Why don't you submit this to Tromp?  There's a bounty of up to $256.  I'll only take a 20% commission ...

Of course, I know that there will continue to be some incremental improvements and the number should drop further.  Before Tromp the best number was 10^46.7.  Do I think such improvements will ever take the number under 10^40?  No.  I have seen discounted studies (prior to Tromp's work) that claimed 10^43.  

Until then, I will stick with 10^44 as the number of unique positions to traverse, knowing there might be somewhat less, but no more.  

Lul

That was an informal statement of a mathematical proposition for a class of games similar to chess in many ways (which can be axiomatised) that I am confident is true, and was understood by others here.

By contrast, a narcissist who does not understand reacts like you did.

Let me show you a rough proof of the proposition:

Suppose you have a winning strategy which sometimes repeats a position when used. One of the moves the strategy plays in this position - call it M - must not permit the opponent to force a repetition of the position when the strategy is executed, because if all of them permitted this, the opponent can draw. Simplify the strategy by always playing M in the position. This gives a simplified strategy that has one fewer positions that ever gets repeated.

Induction proves the result □

Your reaction was pathological. The specific pathology is some type of narcissism.

Another 100's Post I made.

That is like 4th or 5th Time, doing this.

optimissed im not sure that you realize what tygxc means when he claims that chess is ultra weakly solved.

"  Steinitz, Lasker, Capablanca, Fischer, Kasparov, Kramnik, Carlsen, Nakamura said that and millions of human and engine games prove it" 

btw none of them ever said that.

and "millions" of games means nothing in terms of mathematical proof.

I am not at all sure @tygxc does either.

lol

optimissed the reason why i asked about ur understanding of the ultra weak solution is that you agreed with tygxc's false claim that chess has been ultra-weakly solved.

I don't even know what this thread has degenerated into but I guess I could pitch my two cents.

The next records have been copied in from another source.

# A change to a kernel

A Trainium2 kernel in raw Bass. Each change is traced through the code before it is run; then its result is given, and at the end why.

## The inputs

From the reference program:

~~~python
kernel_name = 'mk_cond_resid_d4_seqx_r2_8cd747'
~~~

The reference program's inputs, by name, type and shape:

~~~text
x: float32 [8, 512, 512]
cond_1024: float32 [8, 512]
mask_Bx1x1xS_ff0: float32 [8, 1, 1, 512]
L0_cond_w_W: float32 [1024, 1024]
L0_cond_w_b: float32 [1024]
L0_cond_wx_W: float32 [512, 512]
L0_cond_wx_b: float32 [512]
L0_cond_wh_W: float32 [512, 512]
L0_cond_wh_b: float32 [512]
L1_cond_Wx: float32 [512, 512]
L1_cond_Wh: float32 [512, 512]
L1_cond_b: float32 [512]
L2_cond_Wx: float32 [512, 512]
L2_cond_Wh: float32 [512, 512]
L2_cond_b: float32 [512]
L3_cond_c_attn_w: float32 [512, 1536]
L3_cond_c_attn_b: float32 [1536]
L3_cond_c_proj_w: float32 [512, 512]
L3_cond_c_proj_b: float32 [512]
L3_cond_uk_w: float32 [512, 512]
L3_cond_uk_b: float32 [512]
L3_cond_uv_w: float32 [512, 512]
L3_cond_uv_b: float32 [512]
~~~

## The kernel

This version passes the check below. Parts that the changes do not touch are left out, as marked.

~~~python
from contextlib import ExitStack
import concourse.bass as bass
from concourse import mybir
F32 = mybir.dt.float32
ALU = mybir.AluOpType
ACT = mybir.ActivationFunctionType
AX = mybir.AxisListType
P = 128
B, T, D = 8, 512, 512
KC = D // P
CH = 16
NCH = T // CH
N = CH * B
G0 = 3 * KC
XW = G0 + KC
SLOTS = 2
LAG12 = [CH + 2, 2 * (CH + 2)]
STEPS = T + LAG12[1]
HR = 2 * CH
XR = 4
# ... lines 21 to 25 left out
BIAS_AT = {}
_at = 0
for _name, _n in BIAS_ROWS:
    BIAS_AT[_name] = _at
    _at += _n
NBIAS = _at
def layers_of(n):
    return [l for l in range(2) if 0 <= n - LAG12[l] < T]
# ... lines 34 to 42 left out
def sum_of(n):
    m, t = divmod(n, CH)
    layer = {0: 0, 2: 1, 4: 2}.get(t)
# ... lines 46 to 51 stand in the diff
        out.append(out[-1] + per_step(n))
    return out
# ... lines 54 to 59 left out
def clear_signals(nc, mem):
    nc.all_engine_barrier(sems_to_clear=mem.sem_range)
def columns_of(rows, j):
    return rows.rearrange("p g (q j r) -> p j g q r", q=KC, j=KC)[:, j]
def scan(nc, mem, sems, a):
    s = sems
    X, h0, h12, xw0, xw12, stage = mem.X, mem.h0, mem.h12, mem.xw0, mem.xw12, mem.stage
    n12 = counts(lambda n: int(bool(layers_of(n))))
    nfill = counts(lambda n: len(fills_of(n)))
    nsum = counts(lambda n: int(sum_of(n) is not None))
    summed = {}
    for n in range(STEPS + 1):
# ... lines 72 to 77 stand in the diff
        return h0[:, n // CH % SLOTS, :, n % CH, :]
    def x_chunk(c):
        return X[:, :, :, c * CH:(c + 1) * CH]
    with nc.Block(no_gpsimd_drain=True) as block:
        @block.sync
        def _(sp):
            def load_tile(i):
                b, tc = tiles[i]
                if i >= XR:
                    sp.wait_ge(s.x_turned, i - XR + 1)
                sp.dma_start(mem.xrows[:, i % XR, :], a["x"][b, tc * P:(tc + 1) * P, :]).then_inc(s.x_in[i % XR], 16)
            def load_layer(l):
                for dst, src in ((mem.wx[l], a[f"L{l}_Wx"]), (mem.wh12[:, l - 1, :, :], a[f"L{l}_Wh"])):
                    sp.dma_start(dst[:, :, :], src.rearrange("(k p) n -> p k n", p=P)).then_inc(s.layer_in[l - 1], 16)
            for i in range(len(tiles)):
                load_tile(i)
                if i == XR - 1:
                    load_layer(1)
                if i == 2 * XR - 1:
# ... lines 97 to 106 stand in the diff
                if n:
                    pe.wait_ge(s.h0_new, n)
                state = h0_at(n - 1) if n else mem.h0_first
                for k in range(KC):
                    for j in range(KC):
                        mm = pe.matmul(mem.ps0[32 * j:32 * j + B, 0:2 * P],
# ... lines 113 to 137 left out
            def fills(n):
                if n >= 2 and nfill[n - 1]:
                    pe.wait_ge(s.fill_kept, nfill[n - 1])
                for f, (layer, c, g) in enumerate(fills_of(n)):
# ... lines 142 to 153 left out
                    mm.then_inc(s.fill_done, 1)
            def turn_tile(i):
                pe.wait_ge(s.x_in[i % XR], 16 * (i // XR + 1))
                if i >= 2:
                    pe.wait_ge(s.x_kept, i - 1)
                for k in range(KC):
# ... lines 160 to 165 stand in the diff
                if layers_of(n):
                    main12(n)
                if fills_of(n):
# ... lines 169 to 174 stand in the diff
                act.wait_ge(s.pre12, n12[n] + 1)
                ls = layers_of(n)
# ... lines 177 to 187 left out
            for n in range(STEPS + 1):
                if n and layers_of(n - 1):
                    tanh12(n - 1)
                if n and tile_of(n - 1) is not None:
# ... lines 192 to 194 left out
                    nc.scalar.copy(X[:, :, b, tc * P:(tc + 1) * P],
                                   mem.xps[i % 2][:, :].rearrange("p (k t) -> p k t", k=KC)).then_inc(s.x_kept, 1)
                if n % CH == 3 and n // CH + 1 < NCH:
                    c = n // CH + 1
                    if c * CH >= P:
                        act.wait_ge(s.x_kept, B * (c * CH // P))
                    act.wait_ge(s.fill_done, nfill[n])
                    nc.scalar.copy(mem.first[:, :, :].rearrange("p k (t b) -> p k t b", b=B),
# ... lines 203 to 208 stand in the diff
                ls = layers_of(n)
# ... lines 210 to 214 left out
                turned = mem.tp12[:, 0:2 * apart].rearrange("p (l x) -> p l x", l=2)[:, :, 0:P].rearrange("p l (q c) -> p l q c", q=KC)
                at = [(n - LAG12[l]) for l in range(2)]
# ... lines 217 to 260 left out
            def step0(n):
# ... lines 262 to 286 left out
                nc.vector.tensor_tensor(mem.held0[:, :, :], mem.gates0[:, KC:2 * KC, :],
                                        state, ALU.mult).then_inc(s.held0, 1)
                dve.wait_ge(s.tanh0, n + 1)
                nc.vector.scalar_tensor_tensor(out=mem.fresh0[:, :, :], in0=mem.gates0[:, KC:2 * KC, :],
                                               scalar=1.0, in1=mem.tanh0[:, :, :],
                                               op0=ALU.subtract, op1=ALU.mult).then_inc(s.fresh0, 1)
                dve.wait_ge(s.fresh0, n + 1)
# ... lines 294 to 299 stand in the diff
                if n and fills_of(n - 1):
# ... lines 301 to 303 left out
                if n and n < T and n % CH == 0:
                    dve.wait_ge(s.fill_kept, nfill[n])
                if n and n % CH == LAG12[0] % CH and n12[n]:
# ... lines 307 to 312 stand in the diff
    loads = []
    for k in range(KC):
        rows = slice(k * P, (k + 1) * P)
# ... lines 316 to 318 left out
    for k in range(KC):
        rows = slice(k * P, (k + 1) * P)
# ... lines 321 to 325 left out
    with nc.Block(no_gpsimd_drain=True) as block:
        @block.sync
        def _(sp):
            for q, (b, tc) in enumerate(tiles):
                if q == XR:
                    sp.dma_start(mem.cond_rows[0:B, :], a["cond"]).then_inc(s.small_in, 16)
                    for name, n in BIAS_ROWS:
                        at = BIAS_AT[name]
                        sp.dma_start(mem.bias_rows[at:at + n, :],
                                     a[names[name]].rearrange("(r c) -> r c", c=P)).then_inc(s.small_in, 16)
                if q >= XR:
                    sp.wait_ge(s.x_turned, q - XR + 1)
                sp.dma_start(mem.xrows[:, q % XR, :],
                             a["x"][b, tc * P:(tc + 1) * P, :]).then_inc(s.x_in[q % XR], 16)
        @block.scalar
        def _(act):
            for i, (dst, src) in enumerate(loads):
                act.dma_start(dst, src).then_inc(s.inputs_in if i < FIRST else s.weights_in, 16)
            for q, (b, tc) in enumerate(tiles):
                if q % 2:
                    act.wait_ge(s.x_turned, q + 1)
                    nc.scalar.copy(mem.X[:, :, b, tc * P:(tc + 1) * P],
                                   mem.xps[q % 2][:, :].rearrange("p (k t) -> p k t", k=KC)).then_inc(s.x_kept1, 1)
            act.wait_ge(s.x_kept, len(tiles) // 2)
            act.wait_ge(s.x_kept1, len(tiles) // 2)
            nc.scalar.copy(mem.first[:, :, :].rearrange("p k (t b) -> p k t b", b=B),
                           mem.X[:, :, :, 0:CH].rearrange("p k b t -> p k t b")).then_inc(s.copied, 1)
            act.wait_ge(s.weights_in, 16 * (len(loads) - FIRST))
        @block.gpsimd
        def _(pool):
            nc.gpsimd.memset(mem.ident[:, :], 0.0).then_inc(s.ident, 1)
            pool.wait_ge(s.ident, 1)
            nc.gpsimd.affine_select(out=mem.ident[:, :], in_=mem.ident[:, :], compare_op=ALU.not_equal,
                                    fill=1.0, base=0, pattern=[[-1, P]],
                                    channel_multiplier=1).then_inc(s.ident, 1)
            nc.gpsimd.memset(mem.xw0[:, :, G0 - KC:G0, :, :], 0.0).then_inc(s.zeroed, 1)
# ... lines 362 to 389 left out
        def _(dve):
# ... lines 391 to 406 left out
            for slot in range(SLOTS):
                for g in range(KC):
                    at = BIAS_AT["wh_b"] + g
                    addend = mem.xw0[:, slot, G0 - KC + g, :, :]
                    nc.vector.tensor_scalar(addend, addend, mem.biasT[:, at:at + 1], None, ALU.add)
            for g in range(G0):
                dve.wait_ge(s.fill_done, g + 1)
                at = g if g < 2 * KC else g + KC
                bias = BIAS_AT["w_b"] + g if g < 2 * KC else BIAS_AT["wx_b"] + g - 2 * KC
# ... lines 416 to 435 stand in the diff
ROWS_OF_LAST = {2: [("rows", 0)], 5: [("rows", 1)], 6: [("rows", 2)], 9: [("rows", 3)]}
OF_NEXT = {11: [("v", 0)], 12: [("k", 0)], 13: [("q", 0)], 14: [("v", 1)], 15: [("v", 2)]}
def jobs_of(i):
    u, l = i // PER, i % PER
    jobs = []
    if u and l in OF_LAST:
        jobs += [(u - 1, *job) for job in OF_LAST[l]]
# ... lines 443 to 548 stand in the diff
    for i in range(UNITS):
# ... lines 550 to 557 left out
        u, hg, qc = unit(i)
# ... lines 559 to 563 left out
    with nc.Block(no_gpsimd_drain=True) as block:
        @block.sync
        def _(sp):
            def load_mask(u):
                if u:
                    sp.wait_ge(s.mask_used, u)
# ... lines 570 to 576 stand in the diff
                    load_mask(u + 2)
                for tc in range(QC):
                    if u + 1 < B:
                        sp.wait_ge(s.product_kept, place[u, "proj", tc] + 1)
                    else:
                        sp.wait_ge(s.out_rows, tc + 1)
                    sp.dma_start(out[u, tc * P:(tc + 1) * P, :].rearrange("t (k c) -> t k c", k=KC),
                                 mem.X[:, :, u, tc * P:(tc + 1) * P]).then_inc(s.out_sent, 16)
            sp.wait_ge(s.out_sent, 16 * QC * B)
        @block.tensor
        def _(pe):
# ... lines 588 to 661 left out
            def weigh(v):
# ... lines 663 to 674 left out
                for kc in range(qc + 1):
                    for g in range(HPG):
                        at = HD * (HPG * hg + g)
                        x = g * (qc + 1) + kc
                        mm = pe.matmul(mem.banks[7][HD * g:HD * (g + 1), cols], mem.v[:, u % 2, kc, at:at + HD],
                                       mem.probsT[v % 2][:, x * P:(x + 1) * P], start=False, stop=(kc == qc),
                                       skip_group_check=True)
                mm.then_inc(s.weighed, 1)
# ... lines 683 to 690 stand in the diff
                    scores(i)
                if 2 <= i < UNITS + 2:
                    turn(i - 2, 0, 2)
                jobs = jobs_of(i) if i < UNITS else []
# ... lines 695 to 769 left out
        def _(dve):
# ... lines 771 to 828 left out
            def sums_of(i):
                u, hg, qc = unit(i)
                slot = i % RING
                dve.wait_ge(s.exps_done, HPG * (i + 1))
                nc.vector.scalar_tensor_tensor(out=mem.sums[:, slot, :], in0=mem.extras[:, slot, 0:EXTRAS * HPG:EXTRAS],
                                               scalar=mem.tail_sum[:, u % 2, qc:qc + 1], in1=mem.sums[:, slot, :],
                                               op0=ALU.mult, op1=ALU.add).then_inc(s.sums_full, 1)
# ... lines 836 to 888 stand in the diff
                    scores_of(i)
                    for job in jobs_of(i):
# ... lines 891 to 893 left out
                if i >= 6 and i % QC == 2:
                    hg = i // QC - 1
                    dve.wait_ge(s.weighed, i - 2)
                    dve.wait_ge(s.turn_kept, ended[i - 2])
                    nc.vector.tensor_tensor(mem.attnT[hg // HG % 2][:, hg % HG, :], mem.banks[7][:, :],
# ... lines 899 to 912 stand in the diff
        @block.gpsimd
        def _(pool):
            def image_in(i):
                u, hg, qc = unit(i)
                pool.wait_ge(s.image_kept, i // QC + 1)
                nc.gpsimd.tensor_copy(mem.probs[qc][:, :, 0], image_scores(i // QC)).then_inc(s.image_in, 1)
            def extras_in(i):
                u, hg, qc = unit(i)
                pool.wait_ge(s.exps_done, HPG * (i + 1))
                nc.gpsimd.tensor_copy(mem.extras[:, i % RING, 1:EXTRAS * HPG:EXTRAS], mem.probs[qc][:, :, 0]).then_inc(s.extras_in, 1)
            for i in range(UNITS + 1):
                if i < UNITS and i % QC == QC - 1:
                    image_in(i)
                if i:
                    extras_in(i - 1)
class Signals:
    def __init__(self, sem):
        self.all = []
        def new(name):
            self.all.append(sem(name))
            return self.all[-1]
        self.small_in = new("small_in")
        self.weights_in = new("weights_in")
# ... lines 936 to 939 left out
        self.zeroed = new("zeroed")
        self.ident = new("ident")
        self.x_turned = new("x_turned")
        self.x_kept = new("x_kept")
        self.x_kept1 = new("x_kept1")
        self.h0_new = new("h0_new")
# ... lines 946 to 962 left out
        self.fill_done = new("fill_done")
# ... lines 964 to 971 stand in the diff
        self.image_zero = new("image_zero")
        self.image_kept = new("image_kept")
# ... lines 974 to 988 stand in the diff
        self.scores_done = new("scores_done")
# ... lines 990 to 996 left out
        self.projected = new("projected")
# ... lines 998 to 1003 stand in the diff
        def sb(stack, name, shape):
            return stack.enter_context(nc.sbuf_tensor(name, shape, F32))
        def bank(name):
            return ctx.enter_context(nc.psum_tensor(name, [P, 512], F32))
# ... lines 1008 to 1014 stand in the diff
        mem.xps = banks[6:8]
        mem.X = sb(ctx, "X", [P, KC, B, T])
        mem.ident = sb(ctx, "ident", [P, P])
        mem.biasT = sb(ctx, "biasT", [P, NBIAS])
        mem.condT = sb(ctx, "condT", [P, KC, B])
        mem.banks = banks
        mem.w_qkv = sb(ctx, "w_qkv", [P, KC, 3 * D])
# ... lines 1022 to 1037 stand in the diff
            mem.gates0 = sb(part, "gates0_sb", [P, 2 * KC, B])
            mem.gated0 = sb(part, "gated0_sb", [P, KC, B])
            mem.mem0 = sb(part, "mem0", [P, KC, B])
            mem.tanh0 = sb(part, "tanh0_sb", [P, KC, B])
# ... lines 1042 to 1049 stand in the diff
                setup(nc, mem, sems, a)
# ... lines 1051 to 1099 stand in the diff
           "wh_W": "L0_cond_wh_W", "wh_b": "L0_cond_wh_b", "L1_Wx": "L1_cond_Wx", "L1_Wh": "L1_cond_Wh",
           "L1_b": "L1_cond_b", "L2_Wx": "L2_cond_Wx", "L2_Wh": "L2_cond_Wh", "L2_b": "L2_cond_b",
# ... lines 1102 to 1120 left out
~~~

The question whether chess can (theoretically) be solved (=outcome is clear from any position) can be easily answered. There is a finite amount of positions. I hope nobody's arguing that. On top of that if you accept that there is a finite amount of moves from any position until an outcome is reached, which is true with n-fold repetion and n-moves rule, one could theoretically check each position one by one, playing all possible ways the position can develop.
This would solve chess.

Now, realisticaly, that's obviously not possible. Not even with supercomputers.

yes.  this thread is basically one guy claiming that it could be solved in 5 years and the rest of us telling him how hes wrong.

     Yet it seems terribly presumptuous for us to think we have approached the apogee of analytic capabilities and there can NEVER be improvements in technique or technology sufficient to accomplish the task.

tygxc i literally cant find any instance of Sveshnikov making those solvability claims.  in fact, the only instance of someone citing Sveshnikov making those claims that i can find has been just you saying stuff on different forums

i just got called out huh.  

     Perhaps we are ALL just a bunch of idiots, or old farts with nothing better to do. I know little of the technology involved and see a few new things when the same points are explained in a different manner.

     Besides, there is the amusement factor when posters become exercised and the invective spins out of control.